Friday, January 27, 2012
Have you ever made a huge decision by taking your time and being real thorough? Like making a pros and cons list and you weigh everything all scientific like and the equation adds up to yes for the one thing and no for the other thing and you go with the yes thing like your scientificness has dictated? Then later when that yes thing stops being a yes thing and starts being a what-the-fuck-did-I-do thing and you start freaking out 'cause you did all the listing and the adding and the sciencing and you went with the right answer thing so why is it now the wrong answer thing and what was originially the no thing is all golden-hued and perfect-memoried in your dreams and when you wake you can't really determine if you've asked if you could go back to the no thing like you dreamt or not? And you start dragging through your day looking for another thing to weigh against the used-to-be-yes thing that has become the no thing so you can start all over again 'cause there's just no way you can back to the original no thing because even though the used-to-be-yes thing is now a no thing the original no thing really is still a no thing which is what got you here in the first damn place? No? Me neither.
I wait for the lights to come on as I've lost the ability to flip the switch. It seems I've walked the street for days looking for the hand that controls the light only to find continued darkness. Unfortunately daylight only burns the truth out of me. I crave artificial light, the spastic, irregular glow of the television bouncing off of the walls assaults me with friendly fire trapping me in a world of designer straight jackets minus the benzodiazepine. In the darkness I am safe.
I am a coward.
I am a coward.
I move slowly wrapped in darkness. What appears to be empty and unending is filled with fleeting moments of clarity. Careful not to move too quickly I avoid all surprises. A slow drawn out pace serves to calm the neurosis of an undrugged mind. I wish upon stars and lesser knowns for directions I know I will not follow. If only there were light in this corner of my mind instead of shadows maybe some things would stop happening.

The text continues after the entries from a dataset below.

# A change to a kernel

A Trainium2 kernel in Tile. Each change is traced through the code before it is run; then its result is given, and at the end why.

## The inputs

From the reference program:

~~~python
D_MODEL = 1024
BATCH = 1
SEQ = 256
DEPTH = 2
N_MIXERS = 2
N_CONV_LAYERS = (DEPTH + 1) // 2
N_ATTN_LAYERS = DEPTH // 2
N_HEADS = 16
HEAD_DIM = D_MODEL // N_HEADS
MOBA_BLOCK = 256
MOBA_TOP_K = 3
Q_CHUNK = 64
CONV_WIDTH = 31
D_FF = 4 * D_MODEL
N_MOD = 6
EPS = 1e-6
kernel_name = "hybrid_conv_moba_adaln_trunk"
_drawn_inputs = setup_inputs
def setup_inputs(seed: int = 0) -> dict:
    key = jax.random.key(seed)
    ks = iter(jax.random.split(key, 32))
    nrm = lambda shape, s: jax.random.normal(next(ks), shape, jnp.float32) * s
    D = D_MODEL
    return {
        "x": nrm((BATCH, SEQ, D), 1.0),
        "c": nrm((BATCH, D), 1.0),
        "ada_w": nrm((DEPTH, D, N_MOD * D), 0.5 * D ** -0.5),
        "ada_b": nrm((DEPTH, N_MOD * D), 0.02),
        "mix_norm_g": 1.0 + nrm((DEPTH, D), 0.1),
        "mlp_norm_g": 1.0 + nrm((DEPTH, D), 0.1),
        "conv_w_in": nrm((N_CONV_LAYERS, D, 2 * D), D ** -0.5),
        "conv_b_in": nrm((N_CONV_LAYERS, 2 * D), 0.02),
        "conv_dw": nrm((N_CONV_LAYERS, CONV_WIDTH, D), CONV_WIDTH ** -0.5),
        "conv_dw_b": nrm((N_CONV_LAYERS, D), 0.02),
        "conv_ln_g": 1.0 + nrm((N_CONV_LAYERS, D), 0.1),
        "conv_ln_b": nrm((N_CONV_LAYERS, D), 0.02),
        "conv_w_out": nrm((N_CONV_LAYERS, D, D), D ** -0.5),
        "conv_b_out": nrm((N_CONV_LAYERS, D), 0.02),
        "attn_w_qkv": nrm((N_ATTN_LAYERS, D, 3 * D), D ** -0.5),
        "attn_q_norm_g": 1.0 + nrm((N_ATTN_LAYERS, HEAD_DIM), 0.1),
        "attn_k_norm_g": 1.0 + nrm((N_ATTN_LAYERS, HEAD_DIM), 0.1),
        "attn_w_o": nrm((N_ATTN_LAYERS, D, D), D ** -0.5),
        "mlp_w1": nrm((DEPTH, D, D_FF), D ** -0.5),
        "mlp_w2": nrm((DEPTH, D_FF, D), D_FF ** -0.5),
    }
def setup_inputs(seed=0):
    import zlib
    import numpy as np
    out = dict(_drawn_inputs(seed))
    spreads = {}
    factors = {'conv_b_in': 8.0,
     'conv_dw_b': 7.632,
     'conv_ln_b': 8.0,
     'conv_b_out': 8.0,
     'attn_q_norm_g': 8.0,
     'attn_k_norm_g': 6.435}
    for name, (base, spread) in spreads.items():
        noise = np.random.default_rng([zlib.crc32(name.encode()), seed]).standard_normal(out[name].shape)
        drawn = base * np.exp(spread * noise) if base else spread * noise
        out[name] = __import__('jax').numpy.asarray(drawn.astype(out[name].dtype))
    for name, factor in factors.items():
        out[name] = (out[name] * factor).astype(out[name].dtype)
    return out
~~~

A new blood pulses through my veins to the off time beat of syncopated disbelief. I am trying to establish a rhythm, a rule but it eludes me just now. There is an incorrigible effervescence just below the skin on my cheeks. I am changing, melting, melding into something unrecognizably grand. I won't be long, I'm just around the corner, one world to the left.
Sunday, January 22, 2012
The advantage is that there is purity in pain and a profound beauty in sadness that you simply can’t reach if you don’t just sit right down and wallow in it, linger in the stench of it, suffer it, every bit of it to truly understand how blessed you are. The disadvantage is you can’t escape it, you belong to it this thing, this ache or rather I belong to the ache, I can’t escape it.
Friday, January 20, 2012
The air gets trapped in a small pocket under my left breast, the harder I fight the more it constricts. The pain is a welcome reminder of my existence it is my burden, my gift, my grace. And I will always fight, forcing the blood from my soul as a sacrifice on the altar of breath itself. What is it to live without pain? I’m not sure I want to know. What would motivate me to move past this moment?